Ketujuh titik penyekatan di Provinsi Lampung tersebut antara lain:

  1. Pos Bakau penyekatan dari / ke Pulau Jawa, di Lampung Selatan.
  2. Pos Pelabuhan Panjang, dari dan ke Jakarta / Semarang di Pelabuhan Panjang, Bandar Lampung.
  3. Pos Pelabuhan Bandar Bakau Baru dari / ke Jakarta, di Lampung Selatan.
  4. Pos Krui dari / ke Provinsi Bengkulu, di Pesisir Barat.
  5. Pos Sukau dari / ke OKU Selatan Sumatera Selatan, di Lampung Barat.
  6. Pos Way Tuba dari / ke OKU Timur Sumatera Selatan, di Way Kanan.
  7. Pos Simpang Pematang dari / ke Sumatera Selatan, di Mesuji.

Direktur Lalulintas Polda Lampung Kombes Pol. Chiko Ardwiatto menjelaskan, kami menetapkan tujuh (7) pos penyambungan antar provinsi yang berada di Provinsi Lampung, sebagai penjabaran berdasarkan Peraturan Menteri No.25 / 2020 tentang pengendalian transportasi selama masa mudik lebaran dalam rangka pencegahan penyebaran Covid-19.

Ditlantas Polda Lampung juga siap menjalankan SOP pelarangan mudik usai Presiden Joko widodo menetapkan pengumuman tersebut beberapa waktu lalu.

“Terlebih saat ini sudah ada poin-poin yang dikeluarkan Kementerian Perhubungan sebagai bagian dari Gugus Tugas Percepatan Penanganan Covid-19,” kata Kombes Pol. Chiko Ardwiatto, Sabtu (25/4/2020).

Pihaknya pun menegaskan dan meminta kepada warga agar tidak memaksakan diri untuk mudik dan tetap patuh pada anjuran pemerintah sebagai upaya pemutus mata rantai Covid-19.

Berdasarkan arahan dari pusat, kendaraan pribadi dan sepeda motor akan diminta berputar ke arah perjalanannya. Pada tahap awal, mulai 24 April 2020 hingga 7 Mei 2020, pemerintah akan mengedepankan pendekatan persuasif dengan mengarahkan pelanggar kembali ke arah perjalanannya.

Kemudian 7 Mei 2020 hingga 31 Mei 2020, selain pengaturan memutar balik, pelanggar juga akan diberikan hukuman sesuai dengan peraturan perundangan-undangan yang berlaku, termasuk dikenai denda.

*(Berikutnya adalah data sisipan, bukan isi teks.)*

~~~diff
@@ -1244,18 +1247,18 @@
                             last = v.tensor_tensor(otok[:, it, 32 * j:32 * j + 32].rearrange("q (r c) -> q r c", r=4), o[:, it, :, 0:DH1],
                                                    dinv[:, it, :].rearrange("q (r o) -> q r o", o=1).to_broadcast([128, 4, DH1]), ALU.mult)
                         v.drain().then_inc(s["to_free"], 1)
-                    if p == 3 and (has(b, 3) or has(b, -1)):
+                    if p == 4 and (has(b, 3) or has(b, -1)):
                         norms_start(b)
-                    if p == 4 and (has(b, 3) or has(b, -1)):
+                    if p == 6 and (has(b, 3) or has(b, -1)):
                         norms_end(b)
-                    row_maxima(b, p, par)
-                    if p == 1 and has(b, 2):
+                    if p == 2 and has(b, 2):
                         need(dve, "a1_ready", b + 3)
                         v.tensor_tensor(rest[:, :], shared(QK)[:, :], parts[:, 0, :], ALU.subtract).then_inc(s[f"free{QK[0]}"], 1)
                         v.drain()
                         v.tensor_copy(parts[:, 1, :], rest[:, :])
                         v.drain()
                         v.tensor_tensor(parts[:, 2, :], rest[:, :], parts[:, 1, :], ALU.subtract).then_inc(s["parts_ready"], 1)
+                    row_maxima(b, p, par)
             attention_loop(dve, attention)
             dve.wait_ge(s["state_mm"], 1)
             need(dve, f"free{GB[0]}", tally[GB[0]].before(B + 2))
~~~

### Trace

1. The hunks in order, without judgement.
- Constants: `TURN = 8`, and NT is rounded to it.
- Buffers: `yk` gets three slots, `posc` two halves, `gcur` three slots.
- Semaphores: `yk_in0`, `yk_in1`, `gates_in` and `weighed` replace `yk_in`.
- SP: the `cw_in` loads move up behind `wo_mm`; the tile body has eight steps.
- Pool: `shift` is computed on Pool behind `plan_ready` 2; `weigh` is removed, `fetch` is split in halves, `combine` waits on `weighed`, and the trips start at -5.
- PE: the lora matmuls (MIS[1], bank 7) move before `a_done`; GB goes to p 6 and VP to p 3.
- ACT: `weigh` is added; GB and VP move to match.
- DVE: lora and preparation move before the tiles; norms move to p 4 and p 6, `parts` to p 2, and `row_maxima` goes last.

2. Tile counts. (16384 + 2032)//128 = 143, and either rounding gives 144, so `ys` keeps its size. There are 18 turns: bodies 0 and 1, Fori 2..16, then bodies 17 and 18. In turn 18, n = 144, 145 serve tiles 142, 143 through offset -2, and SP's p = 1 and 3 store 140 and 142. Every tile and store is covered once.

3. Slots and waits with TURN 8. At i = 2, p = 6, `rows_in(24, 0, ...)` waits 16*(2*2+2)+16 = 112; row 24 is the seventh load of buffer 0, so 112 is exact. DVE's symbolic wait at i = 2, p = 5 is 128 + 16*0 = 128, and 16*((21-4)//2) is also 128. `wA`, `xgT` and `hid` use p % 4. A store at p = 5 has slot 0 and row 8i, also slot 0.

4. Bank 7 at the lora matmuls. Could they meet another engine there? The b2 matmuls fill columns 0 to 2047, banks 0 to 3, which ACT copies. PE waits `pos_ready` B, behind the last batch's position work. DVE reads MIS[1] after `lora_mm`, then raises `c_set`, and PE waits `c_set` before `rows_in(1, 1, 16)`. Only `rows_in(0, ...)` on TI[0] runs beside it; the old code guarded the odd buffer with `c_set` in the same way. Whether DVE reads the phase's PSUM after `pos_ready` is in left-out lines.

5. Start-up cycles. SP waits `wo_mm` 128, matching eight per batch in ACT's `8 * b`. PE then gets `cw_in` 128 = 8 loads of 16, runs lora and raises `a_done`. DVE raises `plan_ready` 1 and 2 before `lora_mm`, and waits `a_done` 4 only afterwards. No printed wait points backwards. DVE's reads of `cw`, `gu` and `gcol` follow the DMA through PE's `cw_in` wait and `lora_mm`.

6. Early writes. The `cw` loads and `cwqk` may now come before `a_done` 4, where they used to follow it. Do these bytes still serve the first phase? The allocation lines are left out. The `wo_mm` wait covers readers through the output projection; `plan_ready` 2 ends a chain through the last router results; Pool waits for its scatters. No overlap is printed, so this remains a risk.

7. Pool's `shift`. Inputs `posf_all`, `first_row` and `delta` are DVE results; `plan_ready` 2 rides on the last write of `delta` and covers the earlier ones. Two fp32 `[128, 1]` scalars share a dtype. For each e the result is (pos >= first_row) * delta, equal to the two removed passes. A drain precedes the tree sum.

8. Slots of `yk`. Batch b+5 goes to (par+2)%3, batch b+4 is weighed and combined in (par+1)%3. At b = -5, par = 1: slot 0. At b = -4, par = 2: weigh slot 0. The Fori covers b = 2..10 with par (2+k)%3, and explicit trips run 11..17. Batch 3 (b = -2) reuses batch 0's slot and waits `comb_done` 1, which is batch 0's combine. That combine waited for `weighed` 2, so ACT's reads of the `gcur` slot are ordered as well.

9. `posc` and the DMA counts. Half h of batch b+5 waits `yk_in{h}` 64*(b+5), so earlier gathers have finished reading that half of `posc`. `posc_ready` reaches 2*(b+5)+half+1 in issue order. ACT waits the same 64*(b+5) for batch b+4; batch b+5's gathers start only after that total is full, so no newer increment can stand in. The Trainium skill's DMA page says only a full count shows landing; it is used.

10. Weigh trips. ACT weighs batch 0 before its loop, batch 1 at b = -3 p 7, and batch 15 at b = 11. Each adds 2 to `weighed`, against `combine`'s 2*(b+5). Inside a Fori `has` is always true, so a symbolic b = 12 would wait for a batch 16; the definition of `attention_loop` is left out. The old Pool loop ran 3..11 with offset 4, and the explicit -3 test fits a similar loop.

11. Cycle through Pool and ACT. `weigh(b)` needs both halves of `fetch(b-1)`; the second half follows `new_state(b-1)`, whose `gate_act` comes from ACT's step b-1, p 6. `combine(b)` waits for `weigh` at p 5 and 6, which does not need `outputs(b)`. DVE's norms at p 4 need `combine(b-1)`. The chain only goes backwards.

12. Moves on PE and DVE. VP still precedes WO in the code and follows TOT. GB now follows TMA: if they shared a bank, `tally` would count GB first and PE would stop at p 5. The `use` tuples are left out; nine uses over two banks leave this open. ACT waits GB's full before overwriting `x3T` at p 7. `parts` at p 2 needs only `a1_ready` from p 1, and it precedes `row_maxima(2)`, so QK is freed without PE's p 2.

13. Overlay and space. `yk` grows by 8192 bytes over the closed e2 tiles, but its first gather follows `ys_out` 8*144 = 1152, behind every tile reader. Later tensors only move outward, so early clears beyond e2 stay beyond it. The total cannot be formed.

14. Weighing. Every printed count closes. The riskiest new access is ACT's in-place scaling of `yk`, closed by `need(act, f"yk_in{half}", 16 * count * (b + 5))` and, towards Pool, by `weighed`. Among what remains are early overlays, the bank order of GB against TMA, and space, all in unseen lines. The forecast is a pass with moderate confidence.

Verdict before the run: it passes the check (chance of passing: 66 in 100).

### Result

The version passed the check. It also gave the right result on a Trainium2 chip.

Larangan ini diberlakukan untuk kendaraan umum, kendaraan pribadi, dan sepeda motor dengan tujuan pindah dan keluar dari wilayah dengan penerapan pembatasan sosial berskala besar (PSBB) zona merah seperti Jakarta, Bogor, Depok, Tangerang, dan Bekasi dan beberapa provinsi di Sumatera.

“Polda Lampung pun sudah merapatkan rencana pelarangan tersebut ke jajaran lembaga, bekerjasama dengan instansi terkait dalam penjabaran Permenhub No. 25 Tahun 2020, diantaranya Dinas Perhubungan, Dinas Kesehatan,TNI dan Polri, serta beberapa unsur pemerintahan maupun ormas. Sekitar 70 ruas jalan antar kabupaten / kota dan provinsi yang akan disekat dan dilakukan penjagaan ketat, yang masuk dari Pulau Jawa dan sebaliknya,” jelas dia.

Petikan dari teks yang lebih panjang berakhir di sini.